Review: Resilient Overlay Networks

From: Fareha Shafique <fareha.s_at_gmail.com>
Date: Sat, 14 Oct 2006 16:35:35 -0400

The paper describes a Resilient Overlay Network (RON) architecture, which is
an application-layer overlay on top of the underlying Internet routing
substrate that greatly improves the reliability of Internet packet delivery
by detecting and recovering from outages and path failures more quickly than
the current wide-area routing protocols, namely BGP. BGP trades-off fault
tolerance for routing scalability. RON works by deploying nodes in different
Internet routing domains that cooperate amongst themselves to forward data
for each other. The nodes also monitor the quality of the underlying
Internet between themselves and use this information to decide whether to
route packets directly over the Internet or by way of other RON nodes,
optimizing application-specific routing metrics. In contrast to BGP, RON
tradesoff scalability for resilience and can scale to only 50 nodes due to
the bandwidth overhead resulting from its aggressive probing and monitoring
on all paths connecting its nodes in order to detect problems.

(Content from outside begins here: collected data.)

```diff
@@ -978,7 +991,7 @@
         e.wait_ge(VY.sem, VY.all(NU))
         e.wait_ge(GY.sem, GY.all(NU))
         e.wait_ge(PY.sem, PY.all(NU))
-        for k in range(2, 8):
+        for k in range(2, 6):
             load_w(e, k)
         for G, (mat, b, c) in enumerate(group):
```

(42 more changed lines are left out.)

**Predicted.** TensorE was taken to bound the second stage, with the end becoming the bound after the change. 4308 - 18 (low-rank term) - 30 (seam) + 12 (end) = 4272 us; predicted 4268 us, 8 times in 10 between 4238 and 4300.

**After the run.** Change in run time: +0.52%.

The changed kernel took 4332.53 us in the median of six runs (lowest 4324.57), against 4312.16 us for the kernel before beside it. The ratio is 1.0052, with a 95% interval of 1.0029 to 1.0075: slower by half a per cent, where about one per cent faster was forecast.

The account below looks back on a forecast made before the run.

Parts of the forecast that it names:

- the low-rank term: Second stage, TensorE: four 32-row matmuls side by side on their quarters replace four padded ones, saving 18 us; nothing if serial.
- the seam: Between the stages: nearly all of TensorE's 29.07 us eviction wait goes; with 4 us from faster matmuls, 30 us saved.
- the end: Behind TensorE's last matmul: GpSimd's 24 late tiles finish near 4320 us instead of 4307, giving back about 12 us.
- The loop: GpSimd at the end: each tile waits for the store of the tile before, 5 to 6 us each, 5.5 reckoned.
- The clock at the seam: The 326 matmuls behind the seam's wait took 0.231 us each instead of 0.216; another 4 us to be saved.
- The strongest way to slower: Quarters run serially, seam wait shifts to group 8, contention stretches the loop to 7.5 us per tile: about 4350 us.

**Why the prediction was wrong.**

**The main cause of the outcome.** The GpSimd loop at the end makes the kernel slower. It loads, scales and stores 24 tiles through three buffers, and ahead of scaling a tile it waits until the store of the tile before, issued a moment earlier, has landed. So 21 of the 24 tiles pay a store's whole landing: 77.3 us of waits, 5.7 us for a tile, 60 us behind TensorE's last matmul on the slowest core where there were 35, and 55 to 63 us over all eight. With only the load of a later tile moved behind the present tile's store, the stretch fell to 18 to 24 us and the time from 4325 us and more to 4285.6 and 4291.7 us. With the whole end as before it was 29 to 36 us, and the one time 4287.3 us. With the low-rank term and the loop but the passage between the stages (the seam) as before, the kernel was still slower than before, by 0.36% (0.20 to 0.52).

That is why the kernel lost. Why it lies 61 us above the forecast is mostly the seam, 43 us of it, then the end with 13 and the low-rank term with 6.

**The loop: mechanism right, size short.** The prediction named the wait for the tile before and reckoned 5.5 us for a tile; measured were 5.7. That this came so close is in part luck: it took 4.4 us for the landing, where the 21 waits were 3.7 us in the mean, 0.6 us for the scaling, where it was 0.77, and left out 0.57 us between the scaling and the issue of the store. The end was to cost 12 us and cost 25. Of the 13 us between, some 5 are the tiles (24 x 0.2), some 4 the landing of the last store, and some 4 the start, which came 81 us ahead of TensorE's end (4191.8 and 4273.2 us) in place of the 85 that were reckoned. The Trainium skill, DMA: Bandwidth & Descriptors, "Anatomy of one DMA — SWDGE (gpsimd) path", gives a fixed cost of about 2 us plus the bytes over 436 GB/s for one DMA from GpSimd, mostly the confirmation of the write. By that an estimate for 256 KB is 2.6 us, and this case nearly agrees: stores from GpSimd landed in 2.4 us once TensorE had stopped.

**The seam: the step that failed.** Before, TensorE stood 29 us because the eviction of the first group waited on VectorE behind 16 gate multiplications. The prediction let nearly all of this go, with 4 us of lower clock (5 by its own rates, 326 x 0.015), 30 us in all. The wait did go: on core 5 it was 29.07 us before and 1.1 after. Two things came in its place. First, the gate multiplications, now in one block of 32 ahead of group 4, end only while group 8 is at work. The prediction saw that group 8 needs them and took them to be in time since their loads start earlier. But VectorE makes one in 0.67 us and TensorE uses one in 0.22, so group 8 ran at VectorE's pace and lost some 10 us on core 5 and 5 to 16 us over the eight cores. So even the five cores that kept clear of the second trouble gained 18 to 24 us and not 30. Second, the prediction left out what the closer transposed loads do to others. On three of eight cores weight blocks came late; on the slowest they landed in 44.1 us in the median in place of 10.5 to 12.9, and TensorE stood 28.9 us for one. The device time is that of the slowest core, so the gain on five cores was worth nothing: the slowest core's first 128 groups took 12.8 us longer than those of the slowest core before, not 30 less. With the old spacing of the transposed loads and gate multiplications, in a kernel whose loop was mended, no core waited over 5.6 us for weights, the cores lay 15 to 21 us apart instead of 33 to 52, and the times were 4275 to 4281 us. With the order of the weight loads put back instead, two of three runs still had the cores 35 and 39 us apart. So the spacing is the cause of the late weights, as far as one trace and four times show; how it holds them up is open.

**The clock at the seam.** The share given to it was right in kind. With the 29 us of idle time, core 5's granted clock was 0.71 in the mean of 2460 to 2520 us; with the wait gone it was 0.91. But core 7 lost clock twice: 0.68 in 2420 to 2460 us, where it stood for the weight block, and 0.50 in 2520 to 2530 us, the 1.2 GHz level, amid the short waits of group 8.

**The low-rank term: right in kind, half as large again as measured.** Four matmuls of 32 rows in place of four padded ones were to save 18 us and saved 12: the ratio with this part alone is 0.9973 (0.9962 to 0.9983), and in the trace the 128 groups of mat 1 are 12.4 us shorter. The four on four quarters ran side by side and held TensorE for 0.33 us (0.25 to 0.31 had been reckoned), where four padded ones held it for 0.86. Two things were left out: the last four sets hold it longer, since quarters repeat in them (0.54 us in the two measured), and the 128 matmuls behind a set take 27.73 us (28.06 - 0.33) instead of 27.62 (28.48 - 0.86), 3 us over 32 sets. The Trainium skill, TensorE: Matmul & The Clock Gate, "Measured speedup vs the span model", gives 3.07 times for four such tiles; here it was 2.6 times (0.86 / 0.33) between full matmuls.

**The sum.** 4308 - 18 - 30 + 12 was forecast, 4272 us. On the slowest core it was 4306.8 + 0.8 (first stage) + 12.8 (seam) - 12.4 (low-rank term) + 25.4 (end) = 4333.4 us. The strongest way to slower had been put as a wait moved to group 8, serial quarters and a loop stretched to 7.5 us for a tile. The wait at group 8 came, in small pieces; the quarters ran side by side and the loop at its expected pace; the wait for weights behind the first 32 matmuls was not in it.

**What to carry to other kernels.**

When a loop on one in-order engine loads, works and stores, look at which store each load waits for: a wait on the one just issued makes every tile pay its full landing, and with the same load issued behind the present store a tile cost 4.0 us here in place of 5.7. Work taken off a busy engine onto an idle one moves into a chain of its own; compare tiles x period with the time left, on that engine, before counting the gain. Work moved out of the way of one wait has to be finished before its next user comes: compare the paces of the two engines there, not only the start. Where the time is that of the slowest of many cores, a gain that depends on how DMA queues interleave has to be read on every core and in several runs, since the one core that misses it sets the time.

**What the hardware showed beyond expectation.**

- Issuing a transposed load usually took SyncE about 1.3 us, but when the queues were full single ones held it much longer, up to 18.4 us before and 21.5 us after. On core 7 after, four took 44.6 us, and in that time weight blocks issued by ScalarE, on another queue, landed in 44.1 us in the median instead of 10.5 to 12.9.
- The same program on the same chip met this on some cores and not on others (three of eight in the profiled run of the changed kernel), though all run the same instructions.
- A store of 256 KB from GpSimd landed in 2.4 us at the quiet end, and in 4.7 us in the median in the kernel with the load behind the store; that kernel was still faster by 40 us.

The most noteworthy finding from the experiments and analysis is that in
most cases, forwarding packets via at most one intermediate RON node was
sufficient both for recovering from failures and for improving communication
latency.
The authors list the three design goals:
1. Failure detection and recovery in less that 20 seconds to enable nodes to
communicate with each other in the face of problems with underlying Internet
paths connecting them.
2. Tighter integration of routing and path selection with the application
because poor conditions for one application may be acceptable by another.
3. Expressive policy routing which govern the choice of paths in the
network. It is possible to choose a path based on latency, loss and
throughput.
The paper then describes the design and implementation of a RON architecture
in quite some detail.
The authors evaluated three main areas over two RON datasets, one with 12
nodes (RON1) and the other with 16 (RON2):
1. RON's ability to detect outages and recover quickly from them
2. Performance failures and RON's ability to improve the loss rate, latency,
and throughput of badly performing paths.

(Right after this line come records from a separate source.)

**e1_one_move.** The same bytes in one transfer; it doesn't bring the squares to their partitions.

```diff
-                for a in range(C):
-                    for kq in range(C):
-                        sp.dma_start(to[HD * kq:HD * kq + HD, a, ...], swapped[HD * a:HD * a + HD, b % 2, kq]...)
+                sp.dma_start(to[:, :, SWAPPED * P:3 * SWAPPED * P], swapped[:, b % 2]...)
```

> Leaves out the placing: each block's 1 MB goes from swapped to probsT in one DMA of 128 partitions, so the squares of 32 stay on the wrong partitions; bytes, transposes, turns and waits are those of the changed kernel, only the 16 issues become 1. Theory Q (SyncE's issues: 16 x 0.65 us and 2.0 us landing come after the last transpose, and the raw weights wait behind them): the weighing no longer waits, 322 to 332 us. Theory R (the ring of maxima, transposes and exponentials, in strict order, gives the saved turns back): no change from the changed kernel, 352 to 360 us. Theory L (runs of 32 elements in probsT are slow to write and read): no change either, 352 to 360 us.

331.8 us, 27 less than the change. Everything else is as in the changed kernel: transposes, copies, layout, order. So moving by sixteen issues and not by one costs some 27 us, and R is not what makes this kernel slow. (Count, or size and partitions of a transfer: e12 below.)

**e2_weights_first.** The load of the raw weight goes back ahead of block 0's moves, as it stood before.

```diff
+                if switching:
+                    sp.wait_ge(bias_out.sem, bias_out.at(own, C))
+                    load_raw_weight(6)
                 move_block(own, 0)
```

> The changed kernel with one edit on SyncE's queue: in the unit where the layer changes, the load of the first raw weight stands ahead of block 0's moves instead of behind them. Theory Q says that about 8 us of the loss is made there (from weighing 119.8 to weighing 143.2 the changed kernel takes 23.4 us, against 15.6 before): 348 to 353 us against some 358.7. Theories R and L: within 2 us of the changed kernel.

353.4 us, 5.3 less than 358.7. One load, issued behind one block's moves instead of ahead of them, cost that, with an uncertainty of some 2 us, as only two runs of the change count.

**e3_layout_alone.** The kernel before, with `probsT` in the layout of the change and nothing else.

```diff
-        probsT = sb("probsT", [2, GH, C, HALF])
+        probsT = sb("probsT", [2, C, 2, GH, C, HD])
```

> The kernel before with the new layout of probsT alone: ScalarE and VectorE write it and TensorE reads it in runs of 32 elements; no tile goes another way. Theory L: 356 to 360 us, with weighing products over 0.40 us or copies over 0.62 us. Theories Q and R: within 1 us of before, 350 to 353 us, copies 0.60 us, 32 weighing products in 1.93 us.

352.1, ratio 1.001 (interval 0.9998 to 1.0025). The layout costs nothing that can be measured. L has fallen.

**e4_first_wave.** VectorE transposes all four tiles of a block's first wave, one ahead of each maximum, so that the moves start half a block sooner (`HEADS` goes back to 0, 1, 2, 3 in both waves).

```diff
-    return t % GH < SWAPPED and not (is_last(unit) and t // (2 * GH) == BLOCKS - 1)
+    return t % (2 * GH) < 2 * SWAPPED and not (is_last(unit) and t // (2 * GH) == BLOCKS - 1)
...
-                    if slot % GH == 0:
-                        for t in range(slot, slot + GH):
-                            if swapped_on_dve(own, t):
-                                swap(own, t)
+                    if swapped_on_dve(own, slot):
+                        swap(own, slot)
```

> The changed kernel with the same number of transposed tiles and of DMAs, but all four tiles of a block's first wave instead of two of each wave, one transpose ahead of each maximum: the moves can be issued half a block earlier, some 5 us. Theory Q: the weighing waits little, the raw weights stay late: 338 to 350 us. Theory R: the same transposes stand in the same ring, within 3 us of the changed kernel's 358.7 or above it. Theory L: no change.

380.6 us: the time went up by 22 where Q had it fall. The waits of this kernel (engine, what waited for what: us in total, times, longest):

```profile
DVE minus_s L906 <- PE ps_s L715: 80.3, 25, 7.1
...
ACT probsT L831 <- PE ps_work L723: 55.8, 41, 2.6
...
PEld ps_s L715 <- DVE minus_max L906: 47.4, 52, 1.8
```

3. Two aspects of RON's routing protocols:
   a. effectiveness of its one-intermediate-hop strategy compared to more
general alternatives
   b. stability of RON-generated routes.
The major results:
1. RON was able to successfully detect and recover from a majority of all
complete outages and all periods of sustained loss rates of 30% or more.
2. RON takes an average of 18 seconds to route around a failure and can do
so in the face of a flooding attack.
3. RON also overcomes performance failures, substantially improving the loss
rates, latency and TCP throughput of badly performing Internet paths.
Finally, the paper discusses some weak points of the proposed RON
acrhitecture, including scalability (which they claim is not a big problem
since most importnant distributed applications can benefit from it), misuse
of a RON by misbehaving nodes, and also problems caused by nodes behind a
NAT or firewall.
The paper is well written, providing clear details as well as pointing out
shortcoming along the way, such as the use of bidirectional information to
optimize uni-directional loss rates that may lead to worse loss rates. The
idea presented is intersting, however, the practacality is questionable.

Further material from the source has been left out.